Guarding Tess — Great 1994 Film with Nicolas Cage and Shirley MacLaine

Guarding an irascible and irrepressible old woman in the “wilds” of Summersville, Ohio, is boring business for seven Secret Service agents, even if she is the former First Lady and widow of a President. It’s an assignment that the SAIC (Special Agent in Charge) Douglas Chesnic (Nicolas Cage) is sick and tired of and he wants out. He wants to be where the action is — not buried in the boonies jumping at the beck and call of Tess Carlisle (Shirley MacLaine).

Her only amusements in life seem to be the remnants of her fading glory — videos and splashy magazine covers — and keeping seven grown men at the end of her tether. She loved the power of the White House and she is loathe to relinquish it. But Doug Chesnic wants to do his job by the book, even on such a “cupcake” assignment. But rules and regulations are made to be broken by those who are used to getting their way. So there is a major power struggle between her and her special agent.

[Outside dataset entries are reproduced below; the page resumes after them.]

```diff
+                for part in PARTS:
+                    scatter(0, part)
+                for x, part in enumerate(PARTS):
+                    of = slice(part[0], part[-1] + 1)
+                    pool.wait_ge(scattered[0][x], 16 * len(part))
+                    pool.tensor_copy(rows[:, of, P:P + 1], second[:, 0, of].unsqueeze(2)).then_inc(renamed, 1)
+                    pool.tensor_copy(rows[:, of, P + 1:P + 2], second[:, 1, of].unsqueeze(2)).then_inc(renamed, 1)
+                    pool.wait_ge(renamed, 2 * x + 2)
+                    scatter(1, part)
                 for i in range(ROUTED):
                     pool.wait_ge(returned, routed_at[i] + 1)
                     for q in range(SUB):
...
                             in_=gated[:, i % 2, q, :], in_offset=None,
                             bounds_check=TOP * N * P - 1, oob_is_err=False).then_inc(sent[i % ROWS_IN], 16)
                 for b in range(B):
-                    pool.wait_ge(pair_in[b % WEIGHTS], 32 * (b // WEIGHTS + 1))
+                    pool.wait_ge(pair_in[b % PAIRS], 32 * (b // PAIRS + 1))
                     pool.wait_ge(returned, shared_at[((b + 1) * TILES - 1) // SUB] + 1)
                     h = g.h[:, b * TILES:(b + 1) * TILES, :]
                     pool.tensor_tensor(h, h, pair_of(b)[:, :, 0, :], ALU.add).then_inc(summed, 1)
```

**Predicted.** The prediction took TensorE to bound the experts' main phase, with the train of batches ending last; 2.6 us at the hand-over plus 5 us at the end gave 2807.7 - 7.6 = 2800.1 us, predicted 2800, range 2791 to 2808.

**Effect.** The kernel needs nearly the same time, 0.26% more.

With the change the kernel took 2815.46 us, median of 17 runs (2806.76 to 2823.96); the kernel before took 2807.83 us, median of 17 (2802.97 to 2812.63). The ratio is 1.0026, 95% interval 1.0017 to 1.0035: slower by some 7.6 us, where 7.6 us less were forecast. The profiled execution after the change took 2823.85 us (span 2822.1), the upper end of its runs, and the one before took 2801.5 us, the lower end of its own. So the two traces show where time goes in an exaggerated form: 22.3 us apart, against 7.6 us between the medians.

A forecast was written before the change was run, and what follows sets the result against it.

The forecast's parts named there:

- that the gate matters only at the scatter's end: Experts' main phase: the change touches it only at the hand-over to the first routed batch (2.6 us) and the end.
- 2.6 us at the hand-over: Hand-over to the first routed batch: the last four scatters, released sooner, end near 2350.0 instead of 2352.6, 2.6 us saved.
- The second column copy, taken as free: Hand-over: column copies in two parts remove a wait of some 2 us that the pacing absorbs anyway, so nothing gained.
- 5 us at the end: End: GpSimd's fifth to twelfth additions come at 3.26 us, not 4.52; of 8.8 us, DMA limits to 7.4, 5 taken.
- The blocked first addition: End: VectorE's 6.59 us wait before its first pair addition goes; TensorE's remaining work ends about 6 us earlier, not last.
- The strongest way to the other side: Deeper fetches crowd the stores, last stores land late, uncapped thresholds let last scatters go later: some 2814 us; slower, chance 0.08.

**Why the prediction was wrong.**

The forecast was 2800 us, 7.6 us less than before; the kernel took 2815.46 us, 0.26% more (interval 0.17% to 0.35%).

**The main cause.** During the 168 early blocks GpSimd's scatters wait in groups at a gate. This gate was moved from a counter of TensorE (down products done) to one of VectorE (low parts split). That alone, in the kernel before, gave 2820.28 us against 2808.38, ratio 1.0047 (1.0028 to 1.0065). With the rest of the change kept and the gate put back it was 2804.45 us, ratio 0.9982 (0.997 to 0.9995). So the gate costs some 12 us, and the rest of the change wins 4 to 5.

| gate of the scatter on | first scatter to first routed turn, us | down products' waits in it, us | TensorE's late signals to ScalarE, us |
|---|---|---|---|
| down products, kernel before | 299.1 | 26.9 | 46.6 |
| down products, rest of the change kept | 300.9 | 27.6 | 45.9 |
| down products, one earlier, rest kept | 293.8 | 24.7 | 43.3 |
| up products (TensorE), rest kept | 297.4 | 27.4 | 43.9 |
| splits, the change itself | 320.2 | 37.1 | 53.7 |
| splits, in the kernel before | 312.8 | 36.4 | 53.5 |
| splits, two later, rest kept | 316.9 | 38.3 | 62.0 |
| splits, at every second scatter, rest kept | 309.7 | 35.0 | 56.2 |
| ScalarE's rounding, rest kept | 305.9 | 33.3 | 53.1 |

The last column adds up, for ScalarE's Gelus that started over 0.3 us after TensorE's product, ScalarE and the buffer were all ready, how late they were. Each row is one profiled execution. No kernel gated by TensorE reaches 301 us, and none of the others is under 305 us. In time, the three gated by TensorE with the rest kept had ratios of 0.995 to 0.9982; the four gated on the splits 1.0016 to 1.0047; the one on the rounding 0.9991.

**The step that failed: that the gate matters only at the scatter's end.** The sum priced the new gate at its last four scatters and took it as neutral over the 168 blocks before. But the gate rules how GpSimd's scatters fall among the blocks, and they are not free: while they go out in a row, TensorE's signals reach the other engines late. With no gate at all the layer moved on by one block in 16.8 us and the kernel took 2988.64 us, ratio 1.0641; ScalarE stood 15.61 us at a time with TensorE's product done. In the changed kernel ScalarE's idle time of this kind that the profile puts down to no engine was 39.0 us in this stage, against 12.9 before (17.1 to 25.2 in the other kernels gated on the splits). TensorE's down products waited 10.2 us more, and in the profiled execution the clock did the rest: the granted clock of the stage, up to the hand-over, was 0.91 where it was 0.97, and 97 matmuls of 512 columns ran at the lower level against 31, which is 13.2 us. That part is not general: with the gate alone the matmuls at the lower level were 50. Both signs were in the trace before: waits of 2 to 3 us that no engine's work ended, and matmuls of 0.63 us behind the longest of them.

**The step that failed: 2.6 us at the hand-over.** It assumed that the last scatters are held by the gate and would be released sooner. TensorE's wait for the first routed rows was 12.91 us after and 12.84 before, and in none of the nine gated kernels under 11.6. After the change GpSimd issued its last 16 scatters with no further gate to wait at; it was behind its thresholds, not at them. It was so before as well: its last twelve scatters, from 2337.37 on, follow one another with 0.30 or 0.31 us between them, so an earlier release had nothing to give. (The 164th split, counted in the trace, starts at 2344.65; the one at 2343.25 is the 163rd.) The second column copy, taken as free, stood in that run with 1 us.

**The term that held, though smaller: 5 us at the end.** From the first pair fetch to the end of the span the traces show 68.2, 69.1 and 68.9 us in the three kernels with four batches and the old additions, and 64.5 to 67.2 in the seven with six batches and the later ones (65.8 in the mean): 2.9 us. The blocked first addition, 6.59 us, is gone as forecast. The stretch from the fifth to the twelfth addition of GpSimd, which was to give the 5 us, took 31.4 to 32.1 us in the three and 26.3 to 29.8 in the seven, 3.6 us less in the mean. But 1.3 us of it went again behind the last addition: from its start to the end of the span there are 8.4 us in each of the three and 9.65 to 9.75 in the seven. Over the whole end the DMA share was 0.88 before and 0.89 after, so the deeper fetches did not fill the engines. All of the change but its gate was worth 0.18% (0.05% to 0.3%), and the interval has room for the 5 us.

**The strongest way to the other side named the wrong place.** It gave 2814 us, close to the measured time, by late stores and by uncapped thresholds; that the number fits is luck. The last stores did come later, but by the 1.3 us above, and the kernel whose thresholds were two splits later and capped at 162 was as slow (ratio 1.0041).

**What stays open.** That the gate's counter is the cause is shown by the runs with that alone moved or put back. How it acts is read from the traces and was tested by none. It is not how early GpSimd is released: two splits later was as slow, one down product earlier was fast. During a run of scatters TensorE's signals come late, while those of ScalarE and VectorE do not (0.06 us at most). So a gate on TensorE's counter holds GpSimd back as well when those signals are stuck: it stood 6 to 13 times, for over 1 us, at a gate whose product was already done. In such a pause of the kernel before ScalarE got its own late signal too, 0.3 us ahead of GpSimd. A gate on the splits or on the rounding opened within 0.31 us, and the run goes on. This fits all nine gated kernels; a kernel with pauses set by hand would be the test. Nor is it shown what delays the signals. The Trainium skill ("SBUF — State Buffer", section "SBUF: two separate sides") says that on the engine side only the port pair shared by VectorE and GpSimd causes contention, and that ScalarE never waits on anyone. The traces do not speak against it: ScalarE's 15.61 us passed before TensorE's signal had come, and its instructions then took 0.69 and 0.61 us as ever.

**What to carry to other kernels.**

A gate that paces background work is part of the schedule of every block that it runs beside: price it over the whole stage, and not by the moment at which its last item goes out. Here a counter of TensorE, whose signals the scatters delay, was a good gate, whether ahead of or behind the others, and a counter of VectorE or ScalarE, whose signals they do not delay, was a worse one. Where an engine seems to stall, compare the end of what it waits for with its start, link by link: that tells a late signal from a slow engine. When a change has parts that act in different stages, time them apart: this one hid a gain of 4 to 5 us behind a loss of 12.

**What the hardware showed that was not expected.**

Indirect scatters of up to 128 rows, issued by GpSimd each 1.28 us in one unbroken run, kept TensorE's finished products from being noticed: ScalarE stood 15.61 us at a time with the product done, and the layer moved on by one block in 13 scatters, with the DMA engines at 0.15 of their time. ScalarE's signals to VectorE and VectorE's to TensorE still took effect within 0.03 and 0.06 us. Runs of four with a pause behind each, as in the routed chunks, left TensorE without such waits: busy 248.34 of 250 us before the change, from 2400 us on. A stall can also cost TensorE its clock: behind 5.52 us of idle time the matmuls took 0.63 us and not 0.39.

However, she has a lot of her own rules and they are ironclad. The agents have to check their guns at her bedroom door. She hates guns and is always calling her agents “gunmen”. No smoking in the house. No one is to read the newspaper before it is brought to her. One of them, usually Douglas, must bring her breakfast upstairs on a tray with a single rose in a bud vase.

For five years the Secret Service detail has had it fairly easy except for her demands. Now, all of a sudden, she wants to get out, be active, live life. She wants to go to the opera. She wants to go golfing with outdoor temperatures at 38 degrees. She wants to go on a picnic in the snow — because she says . . . who can wait for summer. She gives her agents the slip — not once, but twice — by ordering her chauffeur, Earl, (Austin Pendleton) to gun it while the agents are out of the car. The men then have to go through the embarrassment of asking the local sheriff’s department to help search for her. She has made them a laughing stock.